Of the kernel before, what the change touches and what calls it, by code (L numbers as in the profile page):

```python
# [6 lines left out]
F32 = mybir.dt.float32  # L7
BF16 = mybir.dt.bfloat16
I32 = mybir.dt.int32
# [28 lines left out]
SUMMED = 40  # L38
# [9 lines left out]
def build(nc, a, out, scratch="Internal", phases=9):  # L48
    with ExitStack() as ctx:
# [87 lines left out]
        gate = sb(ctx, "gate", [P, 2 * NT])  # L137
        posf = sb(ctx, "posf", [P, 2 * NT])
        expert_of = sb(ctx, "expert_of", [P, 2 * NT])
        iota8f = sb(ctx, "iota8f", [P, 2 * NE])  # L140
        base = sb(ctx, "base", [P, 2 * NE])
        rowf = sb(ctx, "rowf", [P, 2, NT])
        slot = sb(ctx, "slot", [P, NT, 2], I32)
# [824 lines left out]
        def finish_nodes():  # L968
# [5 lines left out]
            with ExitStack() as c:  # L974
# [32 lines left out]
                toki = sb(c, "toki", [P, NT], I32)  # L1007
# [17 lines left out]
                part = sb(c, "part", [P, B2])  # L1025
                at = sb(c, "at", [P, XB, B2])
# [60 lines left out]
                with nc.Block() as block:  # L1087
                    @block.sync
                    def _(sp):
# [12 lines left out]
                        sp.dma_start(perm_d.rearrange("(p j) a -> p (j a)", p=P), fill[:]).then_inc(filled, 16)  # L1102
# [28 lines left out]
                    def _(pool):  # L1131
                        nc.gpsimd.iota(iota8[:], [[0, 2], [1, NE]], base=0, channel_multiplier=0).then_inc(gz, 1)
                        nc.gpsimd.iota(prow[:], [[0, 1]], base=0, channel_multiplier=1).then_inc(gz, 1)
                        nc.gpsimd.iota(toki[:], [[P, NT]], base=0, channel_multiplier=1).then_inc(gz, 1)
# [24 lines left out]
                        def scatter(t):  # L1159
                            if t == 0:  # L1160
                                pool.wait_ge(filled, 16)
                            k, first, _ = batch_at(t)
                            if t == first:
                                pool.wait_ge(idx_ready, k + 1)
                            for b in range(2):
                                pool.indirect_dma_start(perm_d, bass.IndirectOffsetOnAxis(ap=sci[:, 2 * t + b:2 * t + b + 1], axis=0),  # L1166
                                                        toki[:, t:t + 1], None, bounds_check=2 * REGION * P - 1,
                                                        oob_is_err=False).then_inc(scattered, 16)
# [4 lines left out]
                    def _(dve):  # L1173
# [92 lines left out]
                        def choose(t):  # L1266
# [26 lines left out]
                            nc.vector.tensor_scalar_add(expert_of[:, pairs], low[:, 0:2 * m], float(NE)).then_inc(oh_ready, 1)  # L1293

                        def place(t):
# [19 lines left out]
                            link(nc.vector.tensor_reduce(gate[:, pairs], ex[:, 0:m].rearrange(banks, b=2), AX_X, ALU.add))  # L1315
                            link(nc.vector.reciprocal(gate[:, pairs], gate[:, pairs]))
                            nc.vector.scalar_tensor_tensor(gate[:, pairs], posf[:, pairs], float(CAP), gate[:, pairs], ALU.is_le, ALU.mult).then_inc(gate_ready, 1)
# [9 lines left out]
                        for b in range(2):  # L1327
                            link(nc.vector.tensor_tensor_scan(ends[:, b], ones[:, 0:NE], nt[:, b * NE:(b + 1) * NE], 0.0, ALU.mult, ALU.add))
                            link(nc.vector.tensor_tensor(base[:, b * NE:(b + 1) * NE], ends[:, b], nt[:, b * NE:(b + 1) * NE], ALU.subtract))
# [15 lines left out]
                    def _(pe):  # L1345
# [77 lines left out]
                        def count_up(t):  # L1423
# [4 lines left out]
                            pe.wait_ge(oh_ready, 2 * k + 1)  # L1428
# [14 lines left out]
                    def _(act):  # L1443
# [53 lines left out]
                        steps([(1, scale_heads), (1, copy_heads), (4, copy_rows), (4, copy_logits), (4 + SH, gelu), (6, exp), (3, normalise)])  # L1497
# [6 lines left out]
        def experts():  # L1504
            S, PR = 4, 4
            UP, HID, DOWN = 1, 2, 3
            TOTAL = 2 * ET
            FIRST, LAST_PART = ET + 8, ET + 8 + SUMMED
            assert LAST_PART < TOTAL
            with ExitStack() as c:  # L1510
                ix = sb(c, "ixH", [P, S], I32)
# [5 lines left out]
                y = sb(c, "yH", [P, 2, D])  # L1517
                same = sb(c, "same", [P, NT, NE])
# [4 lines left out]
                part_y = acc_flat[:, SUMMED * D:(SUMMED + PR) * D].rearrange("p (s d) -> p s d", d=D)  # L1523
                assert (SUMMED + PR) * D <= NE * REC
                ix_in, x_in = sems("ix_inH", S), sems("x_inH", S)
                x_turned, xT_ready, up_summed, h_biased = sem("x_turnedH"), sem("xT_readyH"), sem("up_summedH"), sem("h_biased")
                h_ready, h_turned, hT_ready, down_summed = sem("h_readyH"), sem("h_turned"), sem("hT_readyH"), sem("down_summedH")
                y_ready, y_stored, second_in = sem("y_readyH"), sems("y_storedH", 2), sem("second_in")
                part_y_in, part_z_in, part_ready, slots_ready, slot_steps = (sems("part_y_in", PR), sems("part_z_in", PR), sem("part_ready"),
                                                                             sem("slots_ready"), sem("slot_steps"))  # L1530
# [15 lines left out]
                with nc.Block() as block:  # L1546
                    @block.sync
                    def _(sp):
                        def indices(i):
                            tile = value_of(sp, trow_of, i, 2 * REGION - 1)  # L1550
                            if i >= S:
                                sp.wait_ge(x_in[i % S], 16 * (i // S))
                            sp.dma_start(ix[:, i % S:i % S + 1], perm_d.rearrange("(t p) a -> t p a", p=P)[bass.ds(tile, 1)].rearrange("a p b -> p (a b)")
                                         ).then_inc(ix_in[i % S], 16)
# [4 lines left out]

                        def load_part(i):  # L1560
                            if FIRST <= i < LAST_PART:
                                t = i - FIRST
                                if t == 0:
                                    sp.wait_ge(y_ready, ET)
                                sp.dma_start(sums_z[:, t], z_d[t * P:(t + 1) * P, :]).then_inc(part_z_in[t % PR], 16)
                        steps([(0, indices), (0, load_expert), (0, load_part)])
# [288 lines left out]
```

===

#### [Task goal]
Every entry should be output exactly as written, please.

#### [Answer box]
Of the kernel before, what the change touches and what calls it, by code (L numbers as in the profile page):

```python
# [6 lines left out]
F32 = mybir.dt.float32  # L7
BF16 = mybir.dt.bfloat16
I32 = mybir.dt.int32
# [28 lines left out]
SUMMED = 40  # L38
# [9 lines left out]
def build(nc, a, out, scratch="Internal", phases=9):  # L48
    with ExitStack() as ctx:
# [87 lines left out]
        gate = sb(ctx, "gate", [P, 2 * NT])  # L137
        posf = sb(ctx, "posf", [P, 2 * NT])
        expert_of = sb(ctx, "expert_of", [P, 2 * NT])
        iota8f = sb(ctx, "iota8f", [P, 2 * NE])  # L140
        base = sb(ctx, "base", [P, 2 * NE])
        rowf = sb(ctx, "rowf", [P, 2, NT])
        slot = sb(ctx, "slot", [P, NT, 2], I32)
# [824 lines left out]
        def finish_nodes():  # L968
# [5 lines left out]
            with ExitStack() as c:  # L974
# [32 lines left out]
                toki = sb(c, "toki", [P, NT], I32)  # L1007
# [17 lines left out]
                part = sb(c, "part", [P, B2])  # L1025
                at = sb(c, "at", [P, XB, B2])
# [60 lines left out]
                with nc.Block() as block:  # L1087
                    @block.sync
                    def _(sp):
# [12 lines left out]
                        sp.dma_start(perm_d.rearrange("(p j) a -> p (j a)", p=P), fill[:]).then_inc(filled, 16)  # L1102
# [28 lines left out]
                    def _(pool):  # L1131
                        nc.gpsimd.iota(iota8[:], [[0, 2], [1, NE]], base=0, channel_multiplier=0).then_inc(gz, 1)
                        nc.gpsimd.iota(prow[:], [[0, 1]], base=0, channel_multiplier=1).then_inc(gz, 1)
                        nc.gpsimd.iota(toki[:], [[P, NT]], base=0, channel_multiplier=1).then_inc(gz, 1)
# [24 lines left out]
                        def scatter(t):  # L1159
                            if t == 0:  # L1160
                                pool.wait_ge(filled, 16)
                            k, first, _ = batch_at(t)
                            if t == first:
                                pool.wait_ge(idx_ready, k + 1)
                            for b in range(2):
                                pool.indirect_dma_start(perm_d, bass.IndirectOffsetOnAxis(ap=sci[:, 2 * t + b:2 * t + b + 1], axis=0),  # L1166
                                                        toki[:, t:t + 1], None, bounds_check=2 * REGION * P - 1,
                                                        oob_is_err=False).then_inc(scattered, 16)
# [4 lines left out]
                    def _(dve):  # L1173
# [92 lines left out]
                        def choose(t):  # L1266
# [26 lines left out]
                            nc.vector.tensor_scalar_add(expert_of[:, pairs], low[:, 0:2 * m], float(NE)).then_inc(oh_ready, 1)  # L1293

                        def place(t):
# [19 lines left out]
                            link(nc.vector.tensor_reduce(gate[:, pairs], ex[:, 0:m].rearrange(banks, b=2), AX_X, ALU.add))  # L1315
                            link(nc.vector.reciprocal(gate[:, pairs], gate[:, pairs]))
                            nc.vector.scalar_tensor_tensor(gate[:, pairs], posf[:, pairs], float(CAP), gate[:, pairs], ALU.is_le, ALU.mult).then_inc(gate_ready, 1)
# [9 lines left out]
                        for b in range(2):  # L1327
                            link(nc.vector.tensor_tensor_scan(ends[:, b], ones[:, 0:NE], nt[:, b * NE:(b + 1) * NE], 0.0, ALU.mult, ALU.add))
                            link(nc.vector.tensor_tensor(base[:, b * NE:(b + 1) * NE], ends[:, b], nt[:, b * NE:(b + 1) * NE], ALU.subtract))
# [15 lines left out]
                    def _(pe):  # L1345
# [77 lines left out]
                        def count_up(t):  # L1423
# [4 lines left out]
                            pe.wait_ge(oh_ready, 2 * k + 1)  # L1428
# [14 lines left out]
                    def _(act):  # L1443
# [53 lines left out]
                        steps([(1, scale_heads), (1, copy_heads), (4, copy_rows), (4, copy_logits), (4 + SH, gelu), (6, exp), (3, normalise)])  # L1497
# [6 lines left out]
        def experts():  # L1504
            S, PR = 4, 4
            UP, HID, DOWN = 1, 2, 3
            TOTAL = 2 * ET
            FIRST, LAST_PART = ET + 8, ET + 8 + SUMMED
            assert LAST_PART < TOTAL
            with ExitStack() as c:  # L1510
                ix = sb(c, "ixH", [P, S], I32)
# [5 lines left out]
                y = sb(c, "yH", [P, 2, D])  # L1517
                same = sb(c, "same", [P, NT, NE])
# [4 lines left out]
                part_y = acc_flat[:, SUMMED * D:(SUMMED + PR) * D].rearrange("p (s d) -> p s d", d=D)  # L1523
                assert (SUMMED + PR) * D <= NE * REC
                ix_in, x_in = sems("ix_inH", S), sems("x_inH", S)
                x_turned, xT_ready, up_summed, h_biased = sem("x_turnedH"), sem("xT_readyH"), sem("up_summedH"), sem("h_biased")
                h_ready, h_turned, hT_ready, down_summed = sem("h_readyH"), sem("h_turned"), sem("hT_readyH"), sem("down_summedH")
                y_ready, y_stored, second_in = sem("y_readyH"), sems("y_storedH", 2), sem("second_in")
                part_y_in, part_z_in, part_ready, slots_ready, slot_steps = (sems("part_y_in", PR), sems("part_z_in", PR), sem("part_ready"),
                                                                             sem("slots_ready"), sem("slot_steps"))  # L1530
# [15 lines left out]
                with nc.Block() as block:  # L1546
                    @block.sync
                    def _(sp):
                        def indices(i):
                            tile = value_of(sp, trow_of, i, 2 * REGION - 1)  # L1550
                            if i >= S:
                                sp.wait_ge(x_in[i % S], 16 * (i // S))
                            sp.dma_start(ix[:, i % S:i % S + 1], perm_d.rearrange("(t p) a -> t p a", p=P)[bass.ds(tile, 1)].rearrange("a p b -> p (a b)")
                                         ).then_inc(ix_in[i % S], 16)
# [4 lines left out]

                        def load_part(i):  # L1560
                            if FIRST <= i < LAST_PART:
                                t = i - FIRST
                                if t == 0:
                                    sp.wait_ge(y_ready, ET)
                                sp.dma_start(sums_z[:, t], z_d[t * P:(t + 1) * P, :]).then_inc(part_z_in[t % PR], 16)
                        steps([(0, indices), (0, load_expert), (0, load_part)])
# [288 lines left out]
```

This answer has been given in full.